**INSTRUCTIONS TO FOLLOW**
Your task is to print the listing exactly as it stands.

(INPUT DATA begins)

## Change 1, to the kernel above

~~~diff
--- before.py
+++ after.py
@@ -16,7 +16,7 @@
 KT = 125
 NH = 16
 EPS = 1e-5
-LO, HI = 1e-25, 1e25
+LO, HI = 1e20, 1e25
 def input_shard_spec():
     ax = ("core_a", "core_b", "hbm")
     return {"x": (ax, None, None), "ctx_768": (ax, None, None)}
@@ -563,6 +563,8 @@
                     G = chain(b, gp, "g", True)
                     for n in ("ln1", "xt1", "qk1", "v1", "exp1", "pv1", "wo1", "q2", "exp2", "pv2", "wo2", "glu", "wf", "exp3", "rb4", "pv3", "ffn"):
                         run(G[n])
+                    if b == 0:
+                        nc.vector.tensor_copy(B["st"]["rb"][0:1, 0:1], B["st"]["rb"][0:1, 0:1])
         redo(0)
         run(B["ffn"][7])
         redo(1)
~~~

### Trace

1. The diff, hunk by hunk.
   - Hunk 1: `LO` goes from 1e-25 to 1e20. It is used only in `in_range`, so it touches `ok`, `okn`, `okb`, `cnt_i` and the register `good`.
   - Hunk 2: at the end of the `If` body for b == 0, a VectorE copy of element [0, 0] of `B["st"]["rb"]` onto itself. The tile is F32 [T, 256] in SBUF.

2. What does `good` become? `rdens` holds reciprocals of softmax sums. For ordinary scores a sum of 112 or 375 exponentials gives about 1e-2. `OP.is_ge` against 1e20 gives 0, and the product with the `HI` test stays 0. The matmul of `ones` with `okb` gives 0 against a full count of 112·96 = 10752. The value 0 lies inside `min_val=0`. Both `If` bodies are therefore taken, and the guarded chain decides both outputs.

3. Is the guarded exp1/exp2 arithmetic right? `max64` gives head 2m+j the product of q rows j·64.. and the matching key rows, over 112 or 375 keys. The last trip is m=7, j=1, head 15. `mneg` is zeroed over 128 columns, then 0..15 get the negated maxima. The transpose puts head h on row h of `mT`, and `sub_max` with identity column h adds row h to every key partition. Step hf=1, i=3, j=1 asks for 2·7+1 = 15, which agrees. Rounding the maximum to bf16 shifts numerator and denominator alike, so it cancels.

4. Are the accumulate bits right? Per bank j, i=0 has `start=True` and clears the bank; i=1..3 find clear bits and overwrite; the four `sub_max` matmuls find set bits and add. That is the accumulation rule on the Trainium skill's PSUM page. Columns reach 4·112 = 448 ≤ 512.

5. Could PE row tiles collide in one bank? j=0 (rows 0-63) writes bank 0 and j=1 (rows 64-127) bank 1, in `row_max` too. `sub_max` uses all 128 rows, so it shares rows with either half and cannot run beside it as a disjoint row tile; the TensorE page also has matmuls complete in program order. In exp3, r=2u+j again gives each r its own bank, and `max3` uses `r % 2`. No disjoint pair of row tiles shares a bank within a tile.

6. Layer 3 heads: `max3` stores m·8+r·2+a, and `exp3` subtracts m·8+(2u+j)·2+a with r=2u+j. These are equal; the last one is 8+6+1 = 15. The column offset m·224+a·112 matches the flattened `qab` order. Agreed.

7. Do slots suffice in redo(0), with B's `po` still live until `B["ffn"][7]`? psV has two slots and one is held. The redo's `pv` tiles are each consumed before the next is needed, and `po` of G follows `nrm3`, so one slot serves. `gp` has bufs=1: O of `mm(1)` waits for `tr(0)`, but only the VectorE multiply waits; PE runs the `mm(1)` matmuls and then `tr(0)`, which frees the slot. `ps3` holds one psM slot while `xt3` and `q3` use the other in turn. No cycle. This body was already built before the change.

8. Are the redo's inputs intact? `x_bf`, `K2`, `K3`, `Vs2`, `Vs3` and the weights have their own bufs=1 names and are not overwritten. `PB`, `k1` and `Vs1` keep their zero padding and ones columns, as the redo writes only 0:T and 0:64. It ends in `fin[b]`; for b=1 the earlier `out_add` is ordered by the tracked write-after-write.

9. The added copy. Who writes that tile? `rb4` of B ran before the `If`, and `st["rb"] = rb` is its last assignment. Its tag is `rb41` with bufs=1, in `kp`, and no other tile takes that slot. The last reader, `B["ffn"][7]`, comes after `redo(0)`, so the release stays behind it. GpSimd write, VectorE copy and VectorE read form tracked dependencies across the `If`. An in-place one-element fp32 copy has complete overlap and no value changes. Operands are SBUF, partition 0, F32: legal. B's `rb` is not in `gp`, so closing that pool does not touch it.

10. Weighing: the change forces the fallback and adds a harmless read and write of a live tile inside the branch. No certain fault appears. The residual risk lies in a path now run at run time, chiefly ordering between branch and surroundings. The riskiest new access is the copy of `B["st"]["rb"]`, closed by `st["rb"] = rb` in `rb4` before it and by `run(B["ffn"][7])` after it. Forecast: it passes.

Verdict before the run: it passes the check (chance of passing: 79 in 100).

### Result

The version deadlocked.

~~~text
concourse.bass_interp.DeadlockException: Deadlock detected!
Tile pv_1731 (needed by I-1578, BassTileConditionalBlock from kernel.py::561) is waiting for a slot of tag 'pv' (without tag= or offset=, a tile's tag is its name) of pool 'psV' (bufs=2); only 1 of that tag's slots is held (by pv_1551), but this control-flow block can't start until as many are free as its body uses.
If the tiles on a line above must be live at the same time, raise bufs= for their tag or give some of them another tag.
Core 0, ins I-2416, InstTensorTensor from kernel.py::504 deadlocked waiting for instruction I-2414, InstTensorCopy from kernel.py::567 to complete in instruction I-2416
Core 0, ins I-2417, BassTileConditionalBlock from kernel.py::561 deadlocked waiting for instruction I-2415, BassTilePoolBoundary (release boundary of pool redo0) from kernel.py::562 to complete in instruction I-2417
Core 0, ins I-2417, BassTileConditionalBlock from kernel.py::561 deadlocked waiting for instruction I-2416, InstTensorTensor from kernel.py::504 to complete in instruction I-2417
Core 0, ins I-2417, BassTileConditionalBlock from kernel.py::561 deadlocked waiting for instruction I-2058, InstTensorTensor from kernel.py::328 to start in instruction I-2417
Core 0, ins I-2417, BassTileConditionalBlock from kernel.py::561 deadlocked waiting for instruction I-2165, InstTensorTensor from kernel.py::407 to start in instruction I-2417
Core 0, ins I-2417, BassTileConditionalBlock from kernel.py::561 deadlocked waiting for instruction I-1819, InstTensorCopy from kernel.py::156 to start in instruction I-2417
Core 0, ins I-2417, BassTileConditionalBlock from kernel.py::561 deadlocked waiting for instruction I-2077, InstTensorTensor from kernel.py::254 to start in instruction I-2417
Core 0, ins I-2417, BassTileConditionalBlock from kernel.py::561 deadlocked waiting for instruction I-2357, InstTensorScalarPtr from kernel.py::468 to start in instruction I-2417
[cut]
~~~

(INPUT DATA ends)

**TASK SOLUTION**
## Change 1, to the kernel above

~~~diff
--- before.py
+++ after.py
@@ -16,7 +16,7 @@
 KT = 125
 NH = 16
 EPS = 1e-5
-LO, HI = 1e-25, 1e25
+LO, HI = 1e20, 1e25
 def input_shard_spec():
     ax = ("core_a", "core_b", "hbm")
     return {"x": (ax, None, None), "ctx_768": (ax, None, None)}
@@ -563,6 +563,8 @@
                     G = chain(b, gp, "g", True)
                     for n in ("ln1", "xt1", "qk1", "v1", "exp1", "pv1", "wo1", "q2", "exp2", "pv2", "wo2", "glu", "wf", "exp3", "rb4", "pv3", "ffn"):
                         run(G[n])
+                    if b == 0:
+                        nc.vector.tensor_copy(B["st"]["rb"][0:1, 0:1], B["st"]["rb"][0:1, 0:1])
         redo(0)
         run(B["ffn"][7])
         redo(1)
~~~

### Trace

1. The diff, hunk by hunk.
   - Hunk 1: `LO` goes from 1e-25 to 1e20. It is used only in `in_range`, so it touches `ok`, `okn`, `okb`, `cnt_i` and the register `good`.
   - Hunk 2: at the end of the `If` body for b == 0, a VectorE copy of element [0, 0] of `B["st"]["rb"]` onto itself. The tile is F32 [T, 256] in SBUF.

2. What does `good` become? `rdens` holds reciprocals of softmax sums. For ordinary scores a sum of 112 or 375 exponentials gives about 1e-2. `OP.is_ge` against 1e20 gives 0, and the product with the `HI` test stays 0. The matmul of `ones` with `okb` gives 0 against a full count of 112·96 = 10752. The value 0 lies inside `min_val=0`. Both `If` bodies are therefore taken, and the guarded chain decides both outputs.

3. Is the guarded exp1/exp2 arithmetic right? `max64` gives head 2m+j the product of q rows j·64.. and the matching key rows, over 112 or 375 keys. The last trip is m=7, j=1, head 15. `mneg` is zeroed over 128 columns, then 0..15 get the negated maxima. The transpose puts head h on row h of `mT`, and `sub_max` with identity column h adds row h to every key partition. Step hf=1, i=3, j=1 asks for 2·7+1 = 15, which agrees. Rounding the maximum to bf16 shifts numerator and denominator alike, so it cancels.

4. Are the accumulate bits right? Per bank j, i=0 has `start=True` and clears the bank; i=1..3 find clear bits and overwrite; the four `sub_max` matmuls find set bits and add. That is the accumulation rule on the Trainium skill's PSUM page. Columns reach 4·112 = 448 ≤ 512.

5. Could PE row tiles collide in one bank? j=0 (rows 0-63) writes bank 0 and j=1 (rows 64-127) bank 1, in `row_max` too. `sub_max` uses all 128 rows, so it shares rows with either half and cannot run beside it as a disjoint row tile; the TensorE page also has matmuls complete in program order. In exp3, r=2u+j again gives each r its own bank, and `max3` uses `r % 2`. No disjoint pair of row tiles shares a bank within a tile.

6. Layer 3 heads: `max3` stores m·8+r·2+a, and `exp3` subtracts m·8+(2u+j)·2+a with r=2u+j. These are equal; the last one is 8+6+1 = 15. The column offset m·224+a·112 matches the flattened `qab` order. Agreed.

7. Do slots suffice in redo(0), with B's `po` still live until `B["ffn"][7]`? psV has two slots and one is held. The redo's `pv` tiles are each consumed before the next is needed, and `po` of G follows `nrm3`, so one slot serves. `gp` has bufs=1: O of `mm(1)` waits for `tr(0)`, but only the VectorE multiply waits; PE runs the `mm(1)` matmuls and then `tr(0)`, which frees the slot. `ps3` holds one psM slot while `xt3` and `q3` use the other in turn. No cycle. This body was already built before the change.

8. Are the redo's inputs intact? `x_bf`, `K2`, `K3`, `Vs2`, `Vs3` and the weights have their own bufs=1 names and are not overwritten. `PB`, `k1` and `Vs1` keep their zero padding and ones columns, as the redo writes only 0:T and 0:64. It ends in `fin[b]`; for b=1 the earlier `out_add` is ordered by the tracked write-after-write.

9. The added copy. Who writes that tile? `rb4` of B ran before the `If`, and `st["rb"] = rb` is its last assignment. Its tag is `rb41` with bufs=1, in `kp`, and no other tile takes that slot. The last reader, `B["ffn"][7]`, comes after `redo(0)`, so the release stays behind it. GpSimd write, VectorE copy and VectorE read form tracked dependencies across the `If`. An in-place one-element fp32 copy has complete overlap and no value changes. Operands are SBUF, partition 0, F32: legal. B's `rb` is not in `gp`, so closing that pool does not touch it.

10. Weighing: the change forces the fallback and adds a harmless read and write of a live tile inside the branch. No certain fault appears. The residual risk lies in a path now run at run time, chiefly ordering between branch and surroundings. The riskiest new access is the copy of `B["st"]["rb"]`, closed by `st["rb"] = rb` in `rb4` before it and by `run(B["ffn"][7])` after it. Forecast: it passes.

Verdict before the run: it passes the check (chance of passing: 79 in 100).

### Result

The version deadlocked.

~~~text
concourse.bass_interp.DeadlockException: Deadlock detected!
Tile pv_1731 (needed by I-1578, BassTileConditionalBlock from kernel.py::561) is waiting for a slot of tag 'pv' (without tag= or offset=, a tile's tag is its name) of pool 'psV' (bufs=2); only 1 of that tag's slots is held (by pv_1551), but this control-flow block can't start until as many are free as its body uses.
If the tiles on a line above must be live at the same time, raise bufs= for their tag or give some of them another tag.
Core 0, ins I-2416, InstTensorTensor from kernel.py::504 deadlocked waiting for instruction I-2414, InstTensorCopy from kernel.py::567 to complete in instruction I-2416
Core 0, ins I-2417, BassTileConditionalBlock from kernel.py::561 deadlocked waiting for instruction I-2415, BassTilePoolBoundary (release boundary of pool redo0) from kernel.py::562 to complete in instruction I-2417
Core 0, ins I-2417, BassTileConditionalBlock from kernel.py::561 deadlocked waiting for instruction I-2416, InstTensorTensor from kernel.py::504 to complete in instruction I-2417
Core 0, ins I-2417, BassTileConditionalBlock from kernel.py::561 deadlocked waiting for instruction I-2058, InstTensorTensor from kernel.py::328 to start in instruction I-2417
Core 0, ins I-2417, BassTileConditionalBlock from kernel.py::561 deadlocked waiting for instruction I-2165, InstTensorTensor from kernel.py::407 to start in instruction I-2417
Core 0, ins I-2417, BassTileConditionalBlock from kernel.py::561 deadlocked waiting for instruction I-1819, InstTensorCopy from kernel.py::156 to start in instruction I-2417
Core 0, ins I-2417, BassTileConditionalBlock from kernel.py::561 deadlocked waiting for instruction I-2077, InstTensorTensor from kernel.py::254 to start in instruction I-2417
Core 0, ins I-2417, BassTileConditionalBlock from kernel.py::561 deadlocked waiting for instruction I-2357, InstTensorScalarPtr from kernel.py::468 to start in instruction I-2417
[cut]
~~~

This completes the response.